Why must that toad, writing, squat on my life?

That Toad Writing

That Toad Writing

image by Paul F Newman: pneuma@ukonline.co.uk

 

 

“ You can’t have YET ANOTHER career incarnation” commented an incredulous old friend.

Oh yes I can.

It is mid-June 2008. After a seven year work sabbatical from 2001, during which amongst other things I wrote two and a half books,  I consider myself to be in the post-career phase of my life. As such, I can do what the hell I like now. So I am having a great deal of fun setting up my very own writer’s website – ably assisted by choreographer, dance teacher and fellow AppleMac devotee, Susan Elena. I intend to run this site for the pleasure, inspiration, information, support and entertainment of fellow writers and readers.

It occurred to me the other day that I’ll have to order some new business cards come the autumn, when the site officially goes live. Currently, it is lurking in a remote corner of cyberspace until Susan and I are ready to promote it. I shall have to invent a new career title to go with the cards. All sensible-ish suggestions considered !

Many years have passed since I last ordered business cards. Two sets, it was then. On one set, I was a professional astrologer and astrology teacher. On the other, a private counsellor and trainer; in those days, I worked under two different names : my own, and my married name. Since I received many referrals from GPs and psychiatrists in my work as a therapist, it was not politic for them to know that I was also an astrologer. No matter how reputable and well trained a professional you are, no matter how often you firmly say that you don’t do newspaper astrology or fortune telling, the word astrologer is not a neutral word. Neither is the label. Neither are the images which it evokes, usually lurid and wildly inaccurate.

Other threads woven through those years included some public speaking, radio broadcasting, running ‘Women and Health’ courses for university extra mural departments, being (with a female colleague) the first woman in Scotland to have the nerve to set up assertiveness courses for men only…. One of my last freelance jobs before the sabbatical involved managing the advertising side of an international journal of psychological astrology.

“ Enough, already!” you might think.  Not quite. Those years of freelancing were preceded by almost a decade in social work, latterly in psychiatric hospitals. I obtained my first social work job despite falling out during the interview with a little man who looked like a street sweeper. I told him that I would take the post, if offered, for its interest value despite the rubbish wages. He turned out to be the Director of Social Work for the region….

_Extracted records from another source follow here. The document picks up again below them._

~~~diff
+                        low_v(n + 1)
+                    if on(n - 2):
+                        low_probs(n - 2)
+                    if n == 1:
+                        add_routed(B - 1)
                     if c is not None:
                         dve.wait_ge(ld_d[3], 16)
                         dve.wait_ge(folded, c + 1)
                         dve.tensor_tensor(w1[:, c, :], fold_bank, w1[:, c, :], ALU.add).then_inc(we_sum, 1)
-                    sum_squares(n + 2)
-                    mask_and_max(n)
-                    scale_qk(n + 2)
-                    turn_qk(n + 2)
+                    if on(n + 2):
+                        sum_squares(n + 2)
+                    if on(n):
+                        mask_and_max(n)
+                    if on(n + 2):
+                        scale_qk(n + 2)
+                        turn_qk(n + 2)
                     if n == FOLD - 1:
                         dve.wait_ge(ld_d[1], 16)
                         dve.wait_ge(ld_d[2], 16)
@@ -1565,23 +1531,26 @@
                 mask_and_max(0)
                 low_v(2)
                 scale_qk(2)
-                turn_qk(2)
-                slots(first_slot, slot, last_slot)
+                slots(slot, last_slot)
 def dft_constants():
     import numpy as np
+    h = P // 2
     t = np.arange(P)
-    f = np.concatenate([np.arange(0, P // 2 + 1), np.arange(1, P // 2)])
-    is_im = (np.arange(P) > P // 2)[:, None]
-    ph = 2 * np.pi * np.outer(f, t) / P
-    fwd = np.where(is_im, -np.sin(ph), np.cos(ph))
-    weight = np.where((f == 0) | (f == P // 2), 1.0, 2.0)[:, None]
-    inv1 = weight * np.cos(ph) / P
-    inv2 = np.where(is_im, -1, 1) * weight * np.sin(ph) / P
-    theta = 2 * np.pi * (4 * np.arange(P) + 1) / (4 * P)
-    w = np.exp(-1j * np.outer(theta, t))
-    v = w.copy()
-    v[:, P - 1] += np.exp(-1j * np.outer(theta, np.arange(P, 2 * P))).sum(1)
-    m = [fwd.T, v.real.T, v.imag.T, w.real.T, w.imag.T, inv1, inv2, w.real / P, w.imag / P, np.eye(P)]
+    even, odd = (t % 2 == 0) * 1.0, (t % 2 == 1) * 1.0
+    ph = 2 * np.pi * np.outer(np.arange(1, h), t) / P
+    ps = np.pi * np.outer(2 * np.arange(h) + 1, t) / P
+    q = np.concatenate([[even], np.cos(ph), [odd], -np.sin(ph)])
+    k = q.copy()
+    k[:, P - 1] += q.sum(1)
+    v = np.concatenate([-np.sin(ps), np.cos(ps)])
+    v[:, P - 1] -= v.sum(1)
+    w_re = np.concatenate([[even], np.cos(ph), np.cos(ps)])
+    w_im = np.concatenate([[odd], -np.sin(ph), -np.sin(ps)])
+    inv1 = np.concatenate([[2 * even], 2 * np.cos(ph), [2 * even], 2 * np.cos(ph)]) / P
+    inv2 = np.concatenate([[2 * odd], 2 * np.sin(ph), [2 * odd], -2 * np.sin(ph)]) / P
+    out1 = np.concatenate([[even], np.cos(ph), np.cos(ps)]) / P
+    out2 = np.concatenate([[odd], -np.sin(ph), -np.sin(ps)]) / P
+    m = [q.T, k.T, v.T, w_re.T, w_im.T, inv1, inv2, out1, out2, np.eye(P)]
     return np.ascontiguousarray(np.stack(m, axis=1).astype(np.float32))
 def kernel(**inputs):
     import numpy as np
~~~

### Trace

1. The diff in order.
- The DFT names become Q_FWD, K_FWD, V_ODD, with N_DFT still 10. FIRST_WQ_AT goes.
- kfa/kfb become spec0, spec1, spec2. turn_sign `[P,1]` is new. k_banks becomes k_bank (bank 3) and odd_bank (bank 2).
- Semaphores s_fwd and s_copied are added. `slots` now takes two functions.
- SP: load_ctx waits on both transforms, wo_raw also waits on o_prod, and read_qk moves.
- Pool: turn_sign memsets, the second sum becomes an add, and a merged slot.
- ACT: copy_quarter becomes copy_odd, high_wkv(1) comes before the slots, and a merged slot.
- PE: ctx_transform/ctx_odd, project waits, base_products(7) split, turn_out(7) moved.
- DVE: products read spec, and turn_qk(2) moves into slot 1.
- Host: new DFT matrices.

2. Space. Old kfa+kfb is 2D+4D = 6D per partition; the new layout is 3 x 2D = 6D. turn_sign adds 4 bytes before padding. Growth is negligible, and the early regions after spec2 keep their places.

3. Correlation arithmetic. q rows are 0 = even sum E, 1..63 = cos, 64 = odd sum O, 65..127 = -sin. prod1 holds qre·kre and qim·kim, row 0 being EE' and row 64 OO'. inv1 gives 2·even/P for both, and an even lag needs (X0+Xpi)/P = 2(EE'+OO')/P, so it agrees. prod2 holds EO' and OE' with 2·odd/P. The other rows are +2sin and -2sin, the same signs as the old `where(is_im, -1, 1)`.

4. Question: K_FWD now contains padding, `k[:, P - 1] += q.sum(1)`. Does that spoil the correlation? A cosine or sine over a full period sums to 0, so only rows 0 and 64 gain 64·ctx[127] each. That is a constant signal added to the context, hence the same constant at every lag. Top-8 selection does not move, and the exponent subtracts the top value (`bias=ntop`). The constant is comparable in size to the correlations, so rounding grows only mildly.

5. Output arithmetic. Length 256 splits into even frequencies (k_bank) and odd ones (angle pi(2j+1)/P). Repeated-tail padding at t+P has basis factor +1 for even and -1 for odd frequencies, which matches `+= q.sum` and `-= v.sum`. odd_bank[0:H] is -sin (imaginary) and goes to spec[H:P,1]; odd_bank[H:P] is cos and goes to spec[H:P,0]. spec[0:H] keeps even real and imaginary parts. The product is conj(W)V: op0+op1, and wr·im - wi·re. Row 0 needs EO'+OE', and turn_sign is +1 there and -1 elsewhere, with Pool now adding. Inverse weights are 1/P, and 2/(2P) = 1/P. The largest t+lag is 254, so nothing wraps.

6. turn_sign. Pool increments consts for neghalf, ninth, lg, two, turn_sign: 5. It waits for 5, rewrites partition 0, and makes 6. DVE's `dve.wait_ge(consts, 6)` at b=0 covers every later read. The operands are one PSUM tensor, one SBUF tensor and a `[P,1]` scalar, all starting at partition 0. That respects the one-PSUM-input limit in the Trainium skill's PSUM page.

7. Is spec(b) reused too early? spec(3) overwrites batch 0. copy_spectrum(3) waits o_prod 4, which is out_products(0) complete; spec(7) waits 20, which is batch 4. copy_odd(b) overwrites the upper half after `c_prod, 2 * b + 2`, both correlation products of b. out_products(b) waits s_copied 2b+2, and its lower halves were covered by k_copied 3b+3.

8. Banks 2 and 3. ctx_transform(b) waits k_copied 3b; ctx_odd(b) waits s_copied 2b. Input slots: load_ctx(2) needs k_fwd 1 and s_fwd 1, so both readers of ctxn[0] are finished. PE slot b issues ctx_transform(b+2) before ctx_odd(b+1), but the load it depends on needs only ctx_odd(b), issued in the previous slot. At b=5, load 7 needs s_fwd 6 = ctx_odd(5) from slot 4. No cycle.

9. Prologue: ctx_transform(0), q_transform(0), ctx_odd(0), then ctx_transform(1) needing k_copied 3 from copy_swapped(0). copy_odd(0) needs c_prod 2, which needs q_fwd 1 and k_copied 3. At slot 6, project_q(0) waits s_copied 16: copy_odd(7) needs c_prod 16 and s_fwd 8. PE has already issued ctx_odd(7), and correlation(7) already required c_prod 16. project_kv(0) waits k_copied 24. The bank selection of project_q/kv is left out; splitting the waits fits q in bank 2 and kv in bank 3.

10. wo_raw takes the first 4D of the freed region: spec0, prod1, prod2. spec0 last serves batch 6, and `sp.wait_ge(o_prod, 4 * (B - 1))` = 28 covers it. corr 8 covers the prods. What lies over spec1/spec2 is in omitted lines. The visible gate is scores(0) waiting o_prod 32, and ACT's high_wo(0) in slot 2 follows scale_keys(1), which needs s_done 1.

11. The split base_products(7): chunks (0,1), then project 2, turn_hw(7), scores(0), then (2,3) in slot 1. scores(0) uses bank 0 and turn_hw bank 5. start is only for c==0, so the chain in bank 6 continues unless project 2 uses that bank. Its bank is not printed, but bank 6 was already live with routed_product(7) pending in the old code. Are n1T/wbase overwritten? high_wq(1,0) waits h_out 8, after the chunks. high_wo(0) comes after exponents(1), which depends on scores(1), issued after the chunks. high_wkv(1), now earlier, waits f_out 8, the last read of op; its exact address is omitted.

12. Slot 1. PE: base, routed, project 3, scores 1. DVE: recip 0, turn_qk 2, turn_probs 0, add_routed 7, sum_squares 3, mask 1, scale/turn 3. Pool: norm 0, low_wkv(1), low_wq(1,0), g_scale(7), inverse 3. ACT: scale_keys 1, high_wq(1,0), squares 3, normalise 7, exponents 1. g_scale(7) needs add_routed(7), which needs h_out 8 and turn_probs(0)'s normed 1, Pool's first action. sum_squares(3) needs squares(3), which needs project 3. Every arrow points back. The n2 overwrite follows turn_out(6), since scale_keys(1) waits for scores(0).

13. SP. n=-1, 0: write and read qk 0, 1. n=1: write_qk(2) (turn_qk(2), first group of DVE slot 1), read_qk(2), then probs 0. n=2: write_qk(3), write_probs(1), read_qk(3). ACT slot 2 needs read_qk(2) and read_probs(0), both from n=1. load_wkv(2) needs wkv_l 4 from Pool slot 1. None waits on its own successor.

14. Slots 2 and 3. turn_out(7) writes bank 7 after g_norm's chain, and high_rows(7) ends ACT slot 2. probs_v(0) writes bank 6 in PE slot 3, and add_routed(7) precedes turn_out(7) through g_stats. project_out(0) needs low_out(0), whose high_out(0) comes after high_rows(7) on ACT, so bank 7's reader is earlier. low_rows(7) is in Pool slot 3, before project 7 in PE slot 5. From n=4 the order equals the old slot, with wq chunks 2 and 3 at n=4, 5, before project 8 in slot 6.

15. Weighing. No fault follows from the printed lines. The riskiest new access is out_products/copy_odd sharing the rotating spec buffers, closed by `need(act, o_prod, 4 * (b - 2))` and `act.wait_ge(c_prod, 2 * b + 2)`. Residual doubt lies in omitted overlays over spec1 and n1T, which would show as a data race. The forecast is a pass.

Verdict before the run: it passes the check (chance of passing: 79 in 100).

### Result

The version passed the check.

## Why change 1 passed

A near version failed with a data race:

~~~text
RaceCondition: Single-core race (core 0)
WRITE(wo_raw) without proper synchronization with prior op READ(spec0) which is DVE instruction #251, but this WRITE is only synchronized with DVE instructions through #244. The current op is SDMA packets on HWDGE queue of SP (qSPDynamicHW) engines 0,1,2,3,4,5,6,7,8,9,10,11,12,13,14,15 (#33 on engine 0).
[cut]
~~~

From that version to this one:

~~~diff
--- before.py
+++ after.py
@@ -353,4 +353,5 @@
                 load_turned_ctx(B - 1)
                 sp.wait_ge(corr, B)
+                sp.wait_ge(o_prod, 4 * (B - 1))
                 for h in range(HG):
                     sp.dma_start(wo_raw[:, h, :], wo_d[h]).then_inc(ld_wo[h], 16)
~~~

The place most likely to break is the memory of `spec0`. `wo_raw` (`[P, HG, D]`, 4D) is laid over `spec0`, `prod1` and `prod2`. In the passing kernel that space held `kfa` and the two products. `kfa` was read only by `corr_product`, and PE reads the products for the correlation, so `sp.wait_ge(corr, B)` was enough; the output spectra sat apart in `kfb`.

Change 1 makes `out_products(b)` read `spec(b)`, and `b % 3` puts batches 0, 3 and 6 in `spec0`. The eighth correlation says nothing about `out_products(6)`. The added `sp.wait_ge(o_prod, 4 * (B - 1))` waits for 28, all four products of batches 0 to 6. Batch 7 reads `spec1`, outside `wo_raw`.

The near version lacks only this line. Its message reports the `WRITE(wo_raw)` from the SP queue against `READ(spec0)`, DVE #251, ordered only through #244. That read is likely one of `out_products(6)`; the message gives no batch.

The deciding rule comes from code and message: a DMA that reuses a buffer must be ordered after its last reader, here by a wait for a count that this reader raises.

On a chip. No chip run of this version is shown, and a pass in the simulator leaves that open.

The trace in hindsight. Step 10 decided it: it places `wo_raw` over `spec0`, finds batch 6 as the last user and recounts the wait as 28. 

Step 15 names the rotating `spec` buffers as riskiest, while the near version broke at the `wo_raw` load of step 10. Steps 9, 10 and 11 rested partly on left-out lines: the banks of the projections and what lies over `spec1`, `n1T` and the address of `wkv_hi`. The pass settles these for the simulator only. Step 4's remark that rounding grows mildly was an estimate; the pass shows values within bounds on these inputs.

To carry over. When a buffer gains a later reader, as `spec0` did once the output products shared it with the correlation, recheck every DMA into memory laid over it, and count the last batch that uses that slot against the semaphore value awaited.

Prior to that career change, which probably saved my sanity,“ You locked yourself up in that daft wee flat in Dundee and nearly drove yourself round the bend”. I have never lacked succinct friends. This one was commenting tartly on a two year period at the end of my twenties when I gave up a perfectly satisfactory, if peripatetic, career as an English lecturer in further education to stake my all on being a writer.

My first play was written in the air traffic controllers’ building of a small island airport off the west coast of Scotland, UK. Making coffee for the controllers several times a day was the only fee for a loan of their spare office. My late father never believed that I had not traded sexual favours for such an opportunity. The BBC drama department contacted me to discuss my unsolicited play with a view to production. After two revisions, they still didn’t like the ending. Not realising how much sweat was required, or how well I had done to get so far with this first effort, I tossed the third revision into a drawer and proceeded to write the lyrics for a jazz work which went on to tour Scotland. I was to be presented on stage as the glamorous author. Sadly, I had fallen off my ten speed canary yellow ladies’ racing bike a few days before; the glamour was deeply compromised by a leg wrapped to the crotch in bandages.

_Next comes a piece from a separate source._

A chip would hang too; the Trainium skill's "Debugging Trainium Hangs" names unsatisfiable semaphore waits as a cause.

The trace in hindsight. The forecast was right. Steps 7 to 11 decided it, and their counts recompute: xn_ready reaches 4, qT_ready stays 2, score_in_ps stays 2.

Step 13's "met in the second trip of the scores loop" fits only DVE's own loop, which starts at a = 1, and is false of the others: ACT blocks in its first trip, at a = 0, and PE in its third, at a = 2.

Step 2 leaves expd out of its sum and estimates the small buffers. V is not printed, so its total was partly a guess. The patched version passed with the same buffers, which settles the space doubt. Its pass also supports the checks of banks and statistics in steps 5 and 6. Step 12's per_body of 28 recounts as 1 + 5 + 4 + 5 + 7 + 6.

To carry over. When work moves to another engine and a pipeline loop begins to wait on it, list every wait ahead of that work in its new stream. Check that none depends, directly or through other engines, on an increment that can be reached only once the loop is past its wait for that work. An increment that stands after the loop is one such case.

It might have been an omen. Not long afterwards, a combination of dire poverty necessitating employment, and a genuine desire to help other people, led me to the door of the Social Work Department. My first task as an unqualified social worker was to contact the local electricity board to prevent my own electricity from being cut off. My new colleagues thought this was hilarious.

More years later than I care to admit, I’m at it again – setting myself up as a writer.

“Why, why, WHY ?”

I can understand my friend’s incredulity. I’ve had more variations on the career theme than most folk have had hot dinners. The sabbatical provided a rest from tempestuous youth and exhausting early middle age. Why not choose something undemanding now, like chicken sexing or macrame?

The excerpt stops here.